Green vs. greener
It’s a dispute that could only happen in California. That it’s on the border of a Silicon Valley town called Sunnyvale is the icing on the cake. Or, perhaps, the M&Ms; in the trail mix.
For years now, Mark Vargas of Santa Clara and Carolynn Bissett and Richard Treanor of Sunnyvale have been fighting because two of the couple’s eight 20- to 40-foot-tall redwoods (which they planted for privacy during the late 1990s) are shading the solar panels on Vargas’ roof and trellis (which he installed in 2001 and which, remarkably, keep his yearly power bill around $60). Apparently, owning trees that shade more than 10% of a neighbor’s solar panels from 10 a.m. to 2 p.m. violates the California Solar Shade Act -- an obscure 1978 law intended to encourage investment in solar power.
It’s hard to see why the neighbors couldn’t have worked this out on their own. Both parties could have anticipated that the trees, which were smaller when Vargas installed his solar array, were likely to grow and could have dealt with this proactively. (Vargas claims he tried but that years of mediation failed.) The trees reportedly shade only 15.8% of one of Vargas’ 128 panels. A wise judge split the difference on this case, finding the couple guilty of just one count of violating the act, waiving the $1,000-a-day fines and requiring removal of only two trees.
Bissett, who owns a Prius, told the San Jose Mercury News that she was “sad that these two wonderful things are being pitted against each other.” Her sorrow isn’t keeping her and her husband out of court; they’re appealing the judge’s decision, they said, because it will set a bad precedent for the rest of the state. The couple’s legal bills already exceed $25,000. It’s as if California’s traditions of environmentalism, respect for property rights and litigiousness have collided in these two families’ adjacent backyards.
As a web-footed bard once mourned, it is not easy being green. But the saga in Sunnyvale isn’t all bad news. If what passes for environmental crisis here in California is an overabundance of tidy subdivisions bursting with hybrid-driving, redwood-hugging, solar-panel-installing homeowners, we should all pop the cork on a bottle of organic bubbly and join in a toast.

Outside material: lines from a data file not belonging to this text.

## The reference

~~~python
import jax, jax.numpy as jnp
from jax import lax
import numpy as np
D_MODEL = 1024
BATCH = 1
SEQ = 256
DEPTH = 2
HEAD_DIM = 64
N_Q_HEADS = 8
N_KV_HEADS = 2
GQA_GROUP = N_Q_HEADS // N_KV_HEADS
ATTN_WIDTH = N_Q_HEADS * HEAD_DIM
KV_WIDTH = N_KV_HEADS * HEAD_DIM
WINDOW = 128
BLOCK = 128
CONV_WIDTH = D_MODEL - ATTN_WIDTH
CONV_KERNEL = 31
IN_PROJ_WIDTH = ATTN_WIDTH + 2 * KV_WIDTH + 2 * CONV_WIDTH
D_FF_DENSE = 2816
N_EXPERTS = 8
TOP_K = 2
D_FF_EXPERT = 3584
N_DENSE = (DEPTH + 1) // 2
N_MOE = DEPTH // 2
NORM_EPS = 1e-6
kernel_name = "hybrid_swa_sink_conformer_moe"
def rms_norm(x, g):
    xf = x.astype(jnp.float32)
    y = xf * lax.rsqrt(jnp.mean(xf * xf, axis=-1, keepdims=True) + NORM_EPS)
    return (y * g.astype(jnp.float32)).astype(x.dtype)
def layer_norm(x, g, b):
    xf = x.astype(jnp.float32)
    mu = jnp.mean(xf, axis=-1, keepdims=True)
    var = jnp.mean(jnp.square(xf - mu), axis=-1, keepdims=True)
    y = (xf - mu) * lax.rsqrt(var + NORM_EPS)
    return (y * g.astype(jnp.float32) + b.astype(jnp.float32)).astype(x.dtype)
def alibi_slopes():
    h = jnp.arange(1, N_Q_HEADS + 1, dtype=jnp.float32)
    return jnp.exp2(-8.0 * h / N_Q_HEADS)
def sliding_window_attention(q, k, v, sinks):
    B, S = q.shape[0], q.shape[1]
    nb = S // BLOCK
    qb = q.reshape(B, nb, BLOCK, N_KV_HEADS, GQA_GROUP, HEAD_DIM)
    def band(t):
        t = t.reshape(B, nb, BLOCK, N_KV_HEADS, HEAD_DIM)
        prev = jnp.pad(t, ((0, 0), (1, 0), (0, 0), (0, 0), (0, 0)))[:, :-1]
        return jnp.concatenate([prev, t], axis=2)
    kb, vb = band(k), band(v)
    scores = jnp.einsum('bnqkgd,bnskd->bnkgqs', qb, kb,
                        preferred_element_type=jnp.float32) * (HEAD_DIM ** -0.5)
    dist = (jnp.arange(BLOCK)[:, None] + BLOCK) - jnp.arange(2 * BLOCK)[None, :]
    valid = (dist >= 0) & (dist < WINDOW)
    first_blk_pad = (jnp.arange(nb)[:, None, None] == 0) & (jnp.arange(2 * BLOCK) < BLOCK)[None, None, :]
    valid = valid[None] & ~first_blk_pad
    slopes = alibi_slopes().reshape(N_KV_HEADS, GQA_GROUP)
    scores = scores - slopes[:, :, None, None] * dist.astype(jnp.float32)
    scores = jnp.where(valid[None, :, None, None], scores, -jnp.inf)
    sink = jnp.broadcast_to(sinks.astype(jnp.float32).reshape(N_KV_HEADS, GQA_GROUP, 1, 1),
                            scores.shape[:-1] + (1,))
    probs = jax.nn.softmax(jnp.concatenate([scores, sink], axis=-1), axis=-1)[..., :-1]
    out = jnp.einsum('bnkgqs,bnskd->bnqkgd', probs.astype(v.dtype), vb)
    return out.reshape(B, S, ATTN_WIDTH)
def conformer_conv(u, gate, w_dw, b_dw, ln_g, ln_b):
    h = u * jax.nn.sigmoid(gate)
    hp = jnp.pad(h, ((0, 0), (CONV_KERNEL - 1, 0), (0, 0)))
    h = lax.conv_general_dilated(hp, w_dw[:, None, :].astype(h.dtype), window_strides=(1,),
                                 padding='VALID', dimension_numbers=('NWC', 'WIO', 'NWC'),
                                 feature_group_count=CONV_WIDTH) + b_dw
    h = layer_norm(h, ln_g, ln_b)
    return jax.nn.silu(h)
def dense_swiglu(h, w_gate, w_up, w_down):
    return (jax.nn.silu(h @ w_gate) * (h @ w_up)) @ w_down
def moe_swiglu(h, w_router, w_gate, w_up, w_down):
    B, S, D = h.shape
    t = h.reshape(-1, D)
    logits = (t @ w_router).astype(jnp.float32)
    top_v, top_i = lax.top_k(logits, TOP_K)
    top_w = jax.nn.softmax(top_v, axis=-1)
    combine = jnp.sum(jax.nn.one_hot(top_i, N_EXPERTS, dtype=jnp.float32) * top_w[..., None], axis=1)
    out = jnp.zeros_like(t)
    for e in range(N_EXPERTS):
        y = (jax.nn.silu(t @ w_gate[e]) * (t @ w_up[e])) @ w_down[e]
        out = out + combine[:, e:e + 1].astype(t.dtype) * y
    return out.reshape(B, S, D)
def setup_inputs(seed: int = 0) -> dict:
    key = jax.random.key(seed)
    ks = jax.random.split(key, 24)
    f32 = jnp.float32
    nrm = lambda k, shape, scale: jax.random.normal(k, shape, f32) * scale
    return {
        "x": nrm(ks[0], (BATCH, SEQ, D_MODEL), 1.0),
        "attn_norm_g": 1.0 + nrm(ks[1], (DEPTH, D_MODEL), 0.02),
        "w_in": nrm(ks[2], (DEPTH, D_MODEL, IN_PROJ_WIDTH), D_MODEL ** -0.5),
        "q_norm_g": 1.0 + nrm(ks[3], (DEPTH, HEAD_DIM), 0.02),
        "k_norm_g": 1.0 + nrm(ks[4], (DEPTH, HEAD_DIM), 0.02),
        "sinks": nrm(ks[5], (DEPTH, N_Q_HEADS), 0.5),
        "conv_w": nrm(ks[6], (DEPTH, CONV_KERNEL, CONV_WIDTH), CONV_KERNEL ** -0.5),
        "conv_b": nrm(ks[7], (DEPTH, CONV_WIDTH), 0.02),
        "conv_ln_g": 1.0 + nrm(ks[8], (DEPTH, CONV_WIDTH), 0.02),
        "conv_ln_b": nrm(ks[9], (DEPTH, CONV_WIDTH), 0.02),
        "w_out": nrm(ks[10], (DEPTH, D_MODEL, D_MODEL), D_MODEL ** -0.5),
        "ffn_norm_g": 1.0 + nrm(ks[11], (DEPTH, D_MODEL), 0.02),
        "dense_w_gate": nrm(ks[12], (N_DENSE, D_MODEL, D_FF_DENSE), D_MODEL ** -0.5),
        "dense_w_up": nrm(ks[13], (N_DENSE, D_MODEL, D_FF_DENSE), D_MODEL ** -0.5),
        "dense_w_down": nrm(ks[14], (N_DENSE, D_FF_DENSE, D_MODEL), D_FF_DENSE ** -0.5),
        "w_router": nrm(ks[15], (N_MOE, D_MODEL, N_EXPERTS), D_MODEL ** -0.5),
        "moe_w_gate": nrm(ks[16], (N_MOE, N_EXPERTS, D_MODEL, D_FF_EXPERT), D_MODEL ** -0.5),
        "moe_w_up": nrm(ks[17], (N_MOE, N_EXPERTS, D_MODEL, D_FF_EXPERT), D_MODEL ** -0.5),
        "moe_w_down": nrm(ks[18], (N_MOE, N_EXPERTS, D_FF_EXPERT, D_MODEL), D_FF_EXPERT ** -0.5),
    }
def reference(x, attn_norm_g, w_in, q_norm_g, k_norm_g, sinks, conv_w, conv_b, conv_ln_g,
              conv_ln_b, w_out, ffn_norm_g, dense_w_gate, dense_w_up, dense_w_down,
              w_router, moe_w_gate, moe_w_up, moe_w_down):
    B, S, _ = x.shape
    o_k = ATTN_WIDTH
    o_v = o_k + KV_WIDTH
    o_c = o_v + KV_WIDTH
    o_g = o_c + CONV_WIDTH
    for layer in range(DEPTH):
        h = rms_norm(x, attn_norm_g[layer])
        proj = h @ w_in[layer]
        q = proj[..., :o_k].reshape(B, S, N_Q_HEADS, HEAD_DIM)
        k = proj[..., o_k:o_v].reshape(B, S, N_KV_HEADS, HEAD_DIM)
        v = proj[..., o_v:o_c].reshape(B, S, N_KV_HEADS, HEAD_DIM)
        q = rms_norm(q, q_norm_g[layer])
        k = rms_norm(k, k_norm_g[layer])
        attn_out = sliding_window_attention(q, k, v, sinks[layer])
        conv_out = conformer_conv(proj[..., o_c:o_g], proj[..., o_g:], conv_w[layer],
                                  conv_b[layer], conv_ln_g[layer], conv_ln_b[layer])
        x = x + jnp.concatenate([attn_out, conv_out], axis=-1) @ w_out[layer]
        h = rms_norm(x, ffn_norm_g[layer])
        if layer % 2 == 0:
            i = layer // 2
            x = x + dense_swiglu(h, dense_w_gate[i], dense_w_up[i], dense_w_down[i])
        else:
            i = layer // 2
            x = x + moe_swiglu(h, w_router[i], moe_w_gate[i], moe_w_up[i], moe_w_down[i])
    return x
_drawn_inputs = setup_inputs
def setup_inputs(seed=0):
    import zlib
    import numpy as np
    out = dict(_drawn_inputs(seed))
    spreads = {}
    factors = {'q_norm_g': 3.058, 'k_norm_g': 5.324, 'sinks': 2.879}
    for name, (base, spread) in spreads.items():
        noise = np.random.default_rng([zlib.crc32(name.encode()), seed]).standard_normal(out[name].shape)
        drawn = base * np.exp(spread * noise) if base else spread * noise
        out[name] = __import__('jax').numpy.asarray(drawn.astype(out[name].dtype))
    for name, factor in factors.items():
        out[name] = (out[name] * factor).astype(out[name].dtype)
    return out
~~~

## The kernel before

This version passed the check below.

Al Gore might even consider cultivating a new project to follow up his Nobel Prize-winning efforts on climate change. We’re imagining some kind of learning-to-share or cooperation thing. (Kermit? You still there?) Curbing global warming, after all, is a mere technological and economic challenge. But it seems that neighbors, even hemp-wearing ones, will always having trouble mending fences.